CREATE DATABASE IF NOT EXISTS doris_db;

Step 3: Create a Streaming Job

The example below uses include_tables to sync only the students table (multiple tables can be comma-separated; leave empty to sync the whole database):

CREATE JOB pg_db_sync
ON STREAMING
FROM POSTGRES (
    "jdbc_url"       = "jdbc:postgresql://127.0.0.1:5432/postgres",
    "driver_url"     = "postgresql-42.5.1.jar",
    "driver_class"   = "org.postgresql.Driver",
    "user"           = "postgres",
    "password"       = "postgres",
    "database"       = "postgres",
    "schema"         = "public",
    "include_tables" = "students",
    "offset"         = "initial"
)
TO DATABASE doris_db (
    "table.create.properties.replication_num" = "1"  -- set to 1 in single-BE deployments
);

Step 4: Check job status

SELECT * FROM jobs("type"="insert") WHERE ExecuteType = "STREAMING";

Step 5: Inspect auto-created Doris tables and loaded data

SHOW TABLES FROM doris_db;
SELECT * FROM doris_db.students;

For more common operations and full parameter reference, see PostgreSQL CDC with Auto Table Creation.

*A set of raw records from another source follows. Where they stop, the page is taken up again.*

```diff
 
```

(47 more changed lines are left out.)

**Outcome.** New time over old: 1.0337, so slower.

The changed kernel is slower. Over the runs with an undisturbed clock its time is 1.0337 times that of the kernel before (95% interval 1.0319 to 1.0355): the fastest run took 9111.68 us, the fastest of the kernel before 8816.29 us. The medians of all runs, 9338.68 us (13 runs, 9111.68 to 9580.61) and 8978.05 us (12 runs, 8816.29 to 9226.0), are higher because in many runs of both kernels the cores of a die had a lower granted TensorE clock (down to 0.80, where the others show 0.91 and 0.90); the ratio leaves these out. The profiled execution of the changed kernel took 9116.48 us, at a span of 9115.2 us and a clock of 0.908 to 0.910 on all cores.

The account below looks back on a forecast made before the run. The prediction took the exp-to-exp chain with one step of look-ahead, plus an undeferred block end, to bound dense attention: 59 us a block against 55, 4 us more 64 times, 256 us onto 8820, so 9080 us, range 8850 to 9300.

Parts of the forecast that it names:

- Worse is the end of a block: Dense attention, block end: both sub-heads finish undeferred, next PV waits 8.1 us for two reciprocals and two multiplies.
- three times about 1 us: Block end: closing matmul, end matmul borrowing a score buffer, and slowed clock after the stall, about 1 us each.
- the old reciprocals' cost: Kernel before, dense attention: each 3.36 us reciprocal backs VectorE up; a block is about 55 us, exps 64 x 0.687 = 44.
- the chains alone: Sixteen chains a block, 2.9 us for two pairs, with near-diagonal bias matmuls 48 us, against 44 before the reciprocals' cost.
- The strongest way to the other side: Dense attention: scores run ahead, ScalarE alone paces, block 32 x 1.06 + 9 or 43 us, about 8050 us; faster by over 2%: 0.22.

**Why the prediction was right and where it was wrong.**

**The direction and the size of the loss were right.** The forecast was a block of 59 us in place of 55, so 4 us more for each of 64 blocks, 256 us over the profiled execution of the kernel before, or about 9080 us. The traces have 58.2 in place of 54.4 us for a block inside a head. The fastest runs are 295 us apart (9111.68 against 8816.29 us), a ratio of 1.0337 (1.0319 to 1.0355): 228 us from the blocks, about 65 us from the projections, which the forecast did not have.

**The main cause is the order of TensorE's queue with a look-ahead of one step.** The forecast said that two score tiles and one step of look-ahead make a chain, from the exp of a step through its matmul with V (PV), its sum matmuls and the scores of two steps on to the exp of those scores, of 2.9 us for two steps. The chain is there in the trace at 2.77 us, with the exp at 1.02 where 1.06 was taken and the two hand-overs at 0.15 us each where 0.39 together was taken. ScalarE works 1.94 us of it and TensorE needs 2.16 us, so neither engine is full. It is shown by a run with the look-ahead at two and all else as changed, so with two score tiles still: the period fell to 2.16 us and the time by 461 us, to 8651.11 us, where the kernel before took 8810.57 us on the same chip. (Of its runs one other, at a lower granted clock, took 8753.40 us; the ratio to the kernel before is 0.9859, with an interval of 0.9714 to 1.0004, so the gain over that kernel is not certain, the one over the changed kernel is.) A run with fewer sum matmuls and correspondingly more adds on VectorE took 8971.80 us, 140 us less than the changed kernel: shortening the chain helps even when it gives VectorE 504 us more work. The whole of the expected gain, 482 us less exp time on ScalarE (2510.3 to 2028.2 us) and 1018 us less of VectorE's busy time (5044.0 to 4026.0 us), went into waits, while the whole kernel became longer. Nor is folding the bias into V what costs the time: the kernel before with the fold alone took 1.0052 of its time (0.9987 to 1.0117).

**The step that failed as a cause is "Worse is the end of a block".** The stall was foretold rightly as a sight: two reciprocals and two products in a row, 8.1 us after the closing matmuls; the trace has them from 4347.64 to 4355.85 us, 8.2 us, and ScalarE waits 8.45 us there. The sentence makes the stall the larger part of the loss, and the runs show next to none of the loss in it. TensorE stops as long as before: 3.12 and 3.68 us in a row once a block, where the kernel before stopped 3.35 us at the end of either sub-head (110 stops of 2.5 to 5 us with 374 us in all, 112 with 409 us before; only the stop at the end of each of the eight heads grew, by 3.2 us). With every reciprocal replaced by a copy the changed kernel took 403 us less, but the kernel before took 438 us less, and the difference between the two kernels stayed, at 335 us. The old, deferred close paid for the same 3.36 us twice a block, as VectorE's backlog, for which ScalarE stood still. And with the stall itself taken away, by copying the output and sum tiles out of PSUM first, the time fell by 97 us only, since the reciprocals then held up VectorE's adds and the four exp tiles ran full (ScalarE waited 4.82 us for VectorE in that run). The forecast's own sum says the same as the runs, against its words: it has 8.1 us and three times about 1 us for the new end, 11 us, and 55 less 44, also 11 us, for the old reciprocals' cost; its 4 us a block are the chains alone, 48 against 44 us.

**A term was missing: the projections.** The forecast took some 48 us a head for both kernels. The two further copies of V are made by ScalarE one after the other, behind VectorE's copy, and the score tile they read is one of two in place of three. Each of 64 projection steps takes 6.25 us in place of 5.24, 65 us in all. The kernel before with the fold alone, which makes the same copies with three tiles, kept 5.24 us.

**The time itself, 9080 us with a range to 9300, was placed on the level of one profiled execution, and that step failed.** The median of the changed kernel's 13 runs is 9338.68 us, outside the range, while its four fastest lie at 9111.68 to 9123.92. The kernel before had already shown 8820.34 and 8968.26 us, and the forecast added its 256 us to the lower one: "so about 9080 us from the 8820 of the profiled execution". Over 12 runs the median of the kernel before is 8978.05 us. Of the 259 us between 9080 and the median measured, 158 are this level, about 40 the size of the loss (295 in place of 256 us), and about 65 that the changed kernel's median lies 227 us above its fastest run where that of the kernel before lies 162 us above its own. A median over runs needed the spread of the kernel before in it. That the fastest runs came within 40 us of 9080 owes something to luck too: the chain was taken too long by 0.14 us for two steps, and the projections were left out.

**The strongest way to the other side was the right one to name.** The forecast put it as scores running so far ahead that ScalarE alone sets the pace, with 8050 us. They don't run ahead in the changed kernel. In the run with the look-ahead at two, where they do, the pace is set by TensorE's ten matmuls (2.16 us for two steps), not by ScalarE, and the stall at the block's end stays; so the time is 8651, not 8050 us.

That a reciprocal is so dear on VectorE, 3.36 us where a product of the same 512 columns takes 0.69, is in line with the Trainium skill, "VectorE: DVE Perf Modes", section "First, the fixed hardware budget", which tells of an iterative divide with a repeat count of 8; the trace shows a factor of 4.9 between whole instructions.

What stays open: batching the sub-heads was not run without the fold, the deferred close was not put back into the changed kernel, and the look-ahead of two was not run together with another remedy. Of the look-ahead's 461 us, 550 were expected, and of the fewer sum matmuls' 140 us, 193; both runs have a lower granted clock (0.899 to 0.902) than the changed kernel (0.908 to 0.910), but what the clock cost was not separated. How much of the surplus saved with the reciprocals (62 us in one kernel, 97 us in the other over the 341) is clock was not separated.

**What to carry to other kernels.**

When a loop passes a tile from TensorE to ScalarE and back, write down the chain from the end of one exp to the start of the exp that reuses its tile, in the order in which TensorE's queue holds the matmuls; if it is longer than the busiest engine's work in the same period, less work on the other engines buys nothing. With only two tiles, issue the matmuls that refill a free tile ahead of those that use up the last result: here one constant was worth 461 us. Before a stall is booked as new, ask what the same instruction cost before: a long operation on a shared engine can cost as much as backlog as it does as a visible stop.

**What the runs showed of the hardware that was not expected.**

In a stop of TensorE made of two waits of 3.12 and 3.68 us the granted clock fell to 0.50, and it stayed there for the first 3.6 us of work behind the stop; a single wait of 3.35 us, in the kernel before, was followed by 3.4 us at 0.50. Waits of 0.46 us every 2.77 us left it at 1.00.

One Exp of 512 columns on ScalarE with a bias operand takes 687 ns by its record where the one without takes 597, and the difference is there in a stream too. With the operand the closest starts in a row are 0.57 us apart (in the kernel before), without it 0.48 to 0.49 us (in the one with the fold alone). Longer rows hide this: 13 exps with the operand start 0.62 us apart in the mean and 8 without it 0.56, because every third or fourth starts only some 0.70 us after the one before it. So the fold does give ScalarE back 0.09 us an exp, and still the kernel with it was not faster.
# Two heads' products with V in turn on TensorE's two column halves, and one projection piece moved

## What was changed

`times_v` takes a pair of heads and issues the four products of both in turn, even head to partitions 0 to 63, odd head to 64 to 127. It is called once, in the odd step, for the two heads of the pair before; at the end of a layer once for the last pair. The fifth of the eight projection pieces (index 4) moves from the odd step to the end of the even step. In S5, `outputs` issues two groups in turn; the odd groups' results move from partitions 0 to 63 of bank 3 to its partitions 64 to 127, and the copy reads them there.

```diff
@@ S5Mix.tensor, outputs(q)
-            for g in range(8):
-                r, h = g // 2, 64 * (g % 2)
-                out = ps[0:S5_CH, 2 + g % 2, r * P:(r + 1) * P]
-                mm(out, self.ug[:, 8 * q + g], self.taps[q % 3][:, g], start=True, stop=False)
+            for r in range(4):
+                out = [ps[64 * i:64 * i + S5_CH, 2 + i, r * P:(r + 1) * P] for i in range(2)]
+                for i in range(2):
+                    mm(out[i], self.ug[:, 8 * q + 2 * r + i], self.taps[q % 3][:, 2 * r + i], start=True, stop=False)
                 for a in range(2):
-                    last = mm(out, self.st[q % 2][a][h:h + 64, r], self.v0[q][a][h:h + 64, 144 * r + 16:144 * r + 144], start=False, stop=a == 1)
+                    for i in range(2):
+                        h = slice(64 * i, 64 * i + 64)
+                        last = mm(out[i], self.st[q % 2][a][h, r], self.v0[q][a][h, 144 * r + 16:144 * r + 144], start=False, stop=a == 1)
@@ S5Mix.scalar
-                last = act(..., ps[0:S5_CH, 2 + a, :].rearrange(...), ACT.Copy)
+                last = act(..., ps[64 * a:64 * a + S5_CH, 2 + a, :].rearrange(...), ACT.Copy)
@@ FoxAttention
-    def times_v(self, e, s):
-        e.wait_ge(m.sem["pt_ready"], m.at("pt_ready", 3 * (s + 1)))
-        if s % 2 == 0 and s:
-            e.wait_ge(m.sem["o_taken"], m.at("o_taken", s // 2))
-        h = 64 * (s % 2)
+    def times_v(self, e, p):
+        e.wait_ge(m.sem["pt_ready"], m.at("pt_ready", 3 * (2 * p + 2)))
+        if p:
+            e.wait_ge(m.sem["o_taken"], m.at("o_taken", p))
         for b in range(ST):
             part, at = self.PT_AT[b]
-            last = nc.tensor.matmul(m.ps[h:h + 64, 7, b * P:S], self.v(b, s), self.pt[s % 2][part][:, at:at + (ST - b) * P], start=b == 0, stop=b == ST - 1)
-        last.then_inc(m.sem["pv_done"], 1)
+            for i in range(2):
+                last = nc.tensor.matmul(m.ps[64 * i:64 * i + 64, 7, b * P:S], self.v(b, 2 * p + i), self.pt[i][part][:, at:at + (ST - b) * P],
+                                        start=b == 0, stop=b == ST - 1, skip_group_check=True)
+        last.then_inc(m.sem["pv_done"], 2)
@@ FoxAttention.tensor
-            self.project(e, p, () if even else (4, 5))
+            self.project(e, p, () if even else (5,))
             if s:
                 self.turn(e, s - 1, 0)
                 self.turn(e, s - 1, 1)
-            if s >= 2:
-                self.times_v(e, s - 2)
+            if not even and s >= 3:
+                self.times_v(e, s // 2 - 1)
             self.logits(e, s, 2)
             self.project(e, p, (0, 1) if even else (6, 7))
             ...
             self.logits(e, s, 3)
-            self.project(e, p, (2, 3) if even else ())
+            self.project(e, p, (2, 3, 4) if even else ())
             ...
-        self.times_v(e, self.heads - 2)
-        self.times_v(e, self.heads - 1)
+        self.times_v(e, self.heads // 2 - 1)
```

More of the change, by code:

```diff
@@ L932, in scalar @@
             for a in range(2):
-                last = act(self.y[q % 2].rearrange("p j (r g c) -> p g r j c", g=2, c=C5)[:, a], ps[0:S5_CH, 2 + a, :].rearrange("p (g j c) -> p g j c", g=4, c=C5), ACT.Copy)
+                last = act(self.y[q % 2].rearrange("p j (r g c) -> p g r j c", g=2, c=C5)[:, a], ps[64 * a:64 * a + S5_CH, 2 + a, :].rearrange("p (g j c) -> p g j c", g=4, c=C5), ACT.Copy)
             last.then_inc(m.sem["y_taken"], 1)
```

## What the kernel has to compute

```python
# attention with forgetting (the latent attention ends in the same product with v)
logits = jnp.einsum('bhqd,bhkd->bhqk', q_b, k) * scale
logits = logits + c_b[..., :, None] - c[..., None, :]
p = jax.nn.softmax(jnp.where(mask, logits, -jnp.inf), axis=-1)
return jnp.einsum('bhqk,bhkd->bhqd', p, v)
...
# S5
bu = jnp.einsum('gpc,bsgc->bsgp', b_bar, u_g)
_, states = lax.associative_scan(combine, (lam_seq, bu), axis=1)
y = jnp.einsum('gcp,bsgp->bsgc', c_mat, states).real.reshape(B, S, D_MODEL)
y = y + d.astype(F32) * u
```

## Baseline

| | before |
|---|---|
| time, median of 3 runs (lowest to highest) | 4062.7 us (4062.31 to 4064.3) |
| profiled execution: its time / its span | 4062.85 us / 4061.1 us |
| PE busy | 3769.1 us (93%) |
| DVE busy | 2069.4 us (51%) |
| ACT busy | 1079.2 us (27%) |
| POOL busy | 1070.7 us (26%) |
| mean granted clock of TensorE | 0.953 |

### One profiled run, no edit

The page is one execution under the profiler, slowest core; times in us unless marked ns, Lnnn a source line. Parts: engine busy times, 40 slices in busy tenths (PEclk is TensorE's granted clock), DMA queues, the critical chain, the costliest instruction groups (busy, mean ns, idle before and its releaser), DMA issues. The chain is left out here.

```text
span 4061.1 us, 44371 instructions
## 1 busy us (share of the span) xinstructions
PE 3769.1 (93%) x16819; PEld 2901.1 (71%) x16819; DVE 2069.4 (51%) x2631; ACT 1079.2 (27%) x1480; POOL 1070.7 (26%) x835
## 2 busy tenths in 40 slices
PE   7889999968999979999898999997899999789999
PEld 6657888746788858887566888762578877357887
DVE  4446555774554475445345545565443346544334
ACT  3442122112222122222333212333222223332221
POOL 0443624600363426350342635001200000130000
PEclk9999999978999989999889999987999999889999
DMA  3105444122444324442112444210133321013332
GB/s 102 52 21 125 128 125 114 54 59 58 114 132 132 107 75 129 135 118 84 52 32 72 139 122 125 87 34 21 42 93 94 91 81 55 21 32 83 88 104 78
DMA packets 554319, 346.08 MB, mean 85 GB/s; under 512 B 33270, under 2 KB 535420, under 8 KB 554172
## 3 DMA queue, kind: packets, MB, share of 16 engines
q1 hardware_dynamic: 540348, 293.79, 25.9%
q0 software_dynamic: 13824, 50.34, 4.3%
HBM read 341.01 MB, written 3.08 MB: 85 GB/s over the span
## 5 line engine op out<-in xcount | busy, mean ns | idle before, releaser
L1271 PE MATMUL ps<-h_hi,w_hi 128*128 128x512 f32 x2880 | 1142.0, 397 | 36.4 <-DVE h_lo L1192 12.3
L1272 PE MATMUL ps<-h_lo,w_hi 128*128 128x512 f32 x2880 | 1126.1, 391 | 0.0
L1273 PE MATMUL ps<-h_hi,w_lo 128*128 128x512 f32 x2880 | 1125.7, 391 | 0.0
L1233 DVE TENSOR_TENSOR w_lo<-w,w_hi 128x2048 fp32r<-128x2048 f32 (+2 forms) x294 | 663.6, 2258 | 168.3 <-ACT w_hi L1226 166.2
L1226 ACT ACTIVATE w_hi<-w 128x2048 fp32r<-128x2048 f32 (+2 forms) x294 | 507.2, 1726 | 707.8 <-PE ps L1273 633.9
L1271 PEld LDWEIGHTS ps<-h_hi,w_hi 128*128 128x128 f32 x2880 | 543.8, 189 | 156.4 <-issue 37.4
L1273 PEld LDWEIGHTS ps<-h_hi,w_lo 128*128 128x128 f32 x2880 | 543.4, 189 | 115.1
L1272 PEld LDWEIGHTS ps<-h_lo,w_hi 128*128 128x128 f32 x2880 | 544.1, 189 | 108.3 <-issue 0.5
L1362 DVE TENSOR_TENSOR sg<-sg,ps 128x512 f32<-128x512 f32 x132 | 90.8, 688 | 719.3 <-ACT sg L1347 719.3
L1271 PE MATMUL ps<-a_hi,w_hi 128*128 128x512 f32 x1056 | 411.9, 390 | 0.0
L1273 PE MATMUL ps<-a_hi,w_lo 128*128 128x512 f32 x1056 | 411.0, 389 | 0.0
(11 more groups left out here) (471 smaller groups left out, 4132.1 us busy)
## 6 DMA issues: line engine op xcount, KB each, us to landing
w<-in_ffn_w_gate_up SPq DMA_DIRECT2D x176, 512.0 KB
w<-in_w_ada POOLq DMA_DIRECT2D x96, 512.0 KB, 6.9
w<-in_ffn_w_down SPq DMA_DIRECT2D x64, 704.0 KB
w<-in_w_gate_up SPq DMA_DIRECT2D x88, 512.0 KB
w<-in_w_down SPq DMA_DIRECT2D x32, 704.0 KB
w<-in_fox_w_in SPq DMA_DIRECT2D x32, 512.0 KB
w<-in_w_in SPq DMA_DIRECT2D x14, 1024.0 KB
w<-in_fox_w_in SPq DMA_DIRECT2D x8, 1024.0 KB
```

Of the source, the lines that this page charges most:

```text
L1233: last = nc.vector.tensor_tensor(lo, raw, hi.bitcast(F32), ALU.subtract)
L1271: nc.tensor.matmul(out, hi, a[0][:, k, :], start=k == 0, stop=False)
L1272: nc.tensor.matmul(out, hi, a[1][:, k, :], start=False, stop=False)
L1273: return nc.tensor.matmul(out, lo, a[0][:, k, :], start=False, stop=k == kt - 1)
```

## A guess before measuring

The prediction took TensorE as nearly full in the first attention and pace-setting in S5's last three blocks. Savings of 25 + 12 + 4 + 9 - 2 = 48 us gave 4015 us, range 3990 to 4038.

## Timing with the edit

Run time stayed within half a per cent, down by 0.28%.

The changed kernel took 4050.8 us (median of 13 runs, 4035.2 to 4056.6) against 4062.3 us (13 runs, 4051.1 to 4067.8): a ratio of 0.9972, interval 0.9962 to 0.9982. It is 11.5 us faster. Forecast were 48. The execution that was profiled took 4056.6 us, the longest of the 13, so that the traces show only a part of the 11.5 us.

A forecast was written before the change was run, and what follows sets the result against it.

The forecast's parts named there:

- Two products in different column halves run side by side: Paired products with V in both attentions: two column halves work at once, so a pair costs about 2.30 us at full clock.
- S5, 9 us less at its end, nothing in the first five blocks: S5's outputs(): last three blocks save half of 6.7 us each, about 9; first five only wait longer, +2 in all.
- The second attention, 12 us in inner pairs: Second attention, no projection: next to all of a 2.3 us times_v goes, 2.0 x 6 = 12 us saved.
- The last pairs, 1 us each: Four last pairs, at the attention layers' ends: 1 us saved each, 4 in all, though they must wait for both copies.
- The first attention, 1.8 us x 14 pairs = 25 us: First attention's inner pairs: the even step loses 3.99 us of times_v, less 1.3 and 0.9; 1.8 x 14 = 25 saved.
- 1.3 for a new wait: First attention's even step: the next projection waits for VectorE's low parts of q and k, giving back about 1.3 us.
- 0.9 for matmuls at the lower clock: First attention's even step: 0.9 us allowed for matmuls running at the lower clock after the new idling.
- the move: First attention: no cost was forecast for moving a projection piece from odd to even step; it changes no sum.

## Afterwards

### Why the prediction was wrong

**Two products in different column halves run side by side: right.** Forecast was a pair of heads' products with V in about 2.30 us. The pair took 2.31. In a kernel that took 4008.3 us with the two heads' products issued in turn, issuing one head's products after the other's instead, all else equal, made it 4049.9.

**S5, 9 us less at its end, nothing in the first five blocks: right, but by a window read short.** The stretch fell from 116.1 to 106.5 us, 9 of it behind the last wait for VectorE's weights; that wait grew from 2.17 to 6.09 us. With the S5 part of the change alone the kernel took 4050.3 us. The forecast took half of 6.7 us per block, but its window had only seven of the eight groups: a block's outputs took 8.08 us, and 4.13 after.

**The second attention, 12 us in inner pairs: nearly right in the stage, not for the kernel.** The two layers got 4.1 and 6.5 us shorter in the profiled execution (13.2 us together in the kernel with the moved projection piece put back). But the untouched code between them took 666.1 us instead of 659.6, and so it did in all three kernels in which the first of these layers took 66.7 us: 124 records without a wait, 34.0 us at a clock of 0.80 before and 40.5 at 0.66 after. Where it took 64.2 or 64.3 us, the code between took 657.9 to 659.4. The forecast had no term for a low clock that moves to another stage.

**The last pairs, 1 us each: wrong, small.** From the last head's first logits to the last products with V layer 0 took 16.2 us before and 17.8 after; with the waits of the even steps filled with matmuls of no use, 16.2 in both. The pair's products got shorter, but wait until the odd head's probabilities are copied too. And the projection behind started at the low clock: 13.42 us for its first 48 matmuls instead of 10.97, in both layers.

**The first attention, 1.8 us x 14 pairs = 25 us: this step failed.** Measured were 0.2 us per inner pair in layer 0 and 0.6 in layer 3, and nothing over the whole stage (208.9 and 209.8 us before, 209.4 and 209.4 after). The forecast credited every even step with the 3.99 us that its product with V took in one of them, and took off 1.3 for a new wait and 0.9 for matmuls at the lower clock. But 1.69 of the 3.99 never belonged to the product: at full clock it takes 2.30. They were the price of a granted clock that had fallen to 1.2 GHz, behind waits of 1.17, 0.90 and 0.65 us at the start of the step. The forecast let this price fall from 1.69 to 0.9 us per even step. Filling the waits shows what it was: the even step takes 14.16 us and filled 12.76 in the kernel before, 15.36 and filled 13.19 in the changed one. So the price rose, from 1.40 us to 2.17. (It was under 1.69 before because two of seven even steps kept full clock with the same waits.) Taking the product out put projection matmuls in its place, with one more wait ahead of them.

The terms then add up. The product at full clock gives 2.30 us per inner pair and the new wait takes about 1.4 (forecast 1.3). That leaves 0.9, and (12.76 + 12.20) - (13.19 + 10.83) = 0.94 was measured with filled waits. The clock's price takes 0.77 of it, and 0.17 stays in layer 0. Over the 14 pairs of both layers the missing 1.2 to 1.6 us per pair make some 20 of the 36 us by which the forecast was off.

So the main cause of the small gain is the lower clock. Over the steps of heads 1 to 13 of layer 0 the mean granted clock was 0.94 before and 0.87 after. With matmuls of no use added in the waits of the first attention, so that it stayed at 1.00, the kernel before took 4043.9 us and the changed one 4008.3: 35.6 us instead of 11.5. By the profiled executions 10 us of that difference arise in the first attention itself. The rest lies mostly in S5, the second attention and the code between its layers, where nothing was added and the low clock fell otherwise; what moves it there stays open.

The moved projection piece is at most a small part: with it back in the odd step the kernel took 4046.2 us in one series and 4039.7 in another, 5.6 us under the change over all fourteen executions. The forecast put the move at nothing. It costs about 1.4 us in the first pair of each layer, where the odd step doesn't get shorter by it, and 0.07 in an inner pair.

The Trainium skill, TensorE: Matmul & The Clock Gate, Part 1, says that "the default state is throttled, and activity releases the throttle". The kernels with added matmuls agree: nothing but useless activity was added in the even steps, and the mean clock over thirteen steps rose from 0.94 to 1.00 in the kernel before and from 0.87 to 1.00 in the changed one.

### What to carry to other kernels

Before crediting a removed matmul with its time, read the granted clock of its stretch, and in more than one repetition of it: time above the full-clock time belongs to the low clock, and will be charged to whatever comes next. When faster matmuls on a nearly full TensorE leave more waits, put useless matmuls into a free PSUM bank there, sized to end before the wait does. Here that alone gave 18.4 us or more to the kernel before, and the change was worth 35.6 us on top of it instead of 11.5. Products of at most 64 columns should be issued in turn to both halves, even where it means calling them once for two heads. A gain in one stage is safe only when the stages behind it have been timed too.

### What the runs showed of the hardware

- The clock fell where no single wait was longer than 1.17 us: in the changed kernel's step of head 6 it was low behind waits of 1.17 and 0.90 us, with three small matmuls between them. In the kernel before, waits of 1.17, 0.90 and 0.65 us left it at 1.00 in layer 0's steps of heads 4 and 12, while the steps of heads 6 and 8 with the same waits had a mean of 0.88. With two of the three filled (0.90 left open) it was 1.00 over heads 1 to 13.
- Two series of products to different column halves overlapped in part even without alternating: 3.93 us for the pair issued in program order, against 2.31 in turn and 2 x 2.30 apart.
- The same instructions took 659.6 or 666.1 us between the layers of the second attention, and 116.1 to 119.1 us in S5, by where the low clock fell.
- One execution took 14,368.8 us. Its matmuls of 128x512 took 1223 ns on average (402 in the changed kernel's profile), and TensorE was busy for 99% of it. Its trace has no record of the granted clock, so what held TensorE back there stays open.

Operation Example: SQL Mapping Sync

Step 1: Prepare data in PostgreSQL

CREATE TABLE public.students (
    id    INT PRIMARY KEY,
    name  VARCHAR(64),
    age   INT
);

INSERT INTO public.students VALUES (1, 'Emily', 25), (2, 'Bob', 30);

Step 2: Create the target table in Doris

SQL Mapping Sync requires the target table to exist beforehand:

CREATE DATABASE IF NOT EXISTS doris_db;

CREATE TABLE doris_db.students (
    id    INT,
    name  VARCHAR(64),
    age   INT
)
UNIQUE KEY(id)
DISTRIBUTED BY HASH(id) BUCKETS 1
PROPERTIES ("replication_num" = "1");

Step 3: Create a Streaming Job

Use CREATE STREAMING JOB with the INSERT INTO ... SELECT * FROM cdc_stream(...) syntax:

CREATE JOB pg_students_sync
ON STREAMING
DO
INSERT INTO doris_db.students
SELECT * FROM cdc_stream(
    "type"         = "postgres",
    "jdbc_url"     = "jdbc:postgresql://127.0.0.1:5432/postgres",
    "driver_url"   = "postgresql-42.5.1.jar",
    "driver_class" = "org.postgresql.Driver",
    "user"         = "postgres",
    "password"     = "postgres",
    "database"     = "postgres",
    "schema"       = "public",
    "table"        = "students",
    "offset"       = "initial"
);

Step 4: Check job status

SELECT * FROM jobs("type"="insert") WHERE ExecuteType = "STREAMING";

Step 5: Verify loaded data

SELECT * FROM doris_db.students;

For more common operations (pause, resume, delete, check task, etc.) and full parameter reference, see PostgreSQL CDC with SQL Mapping.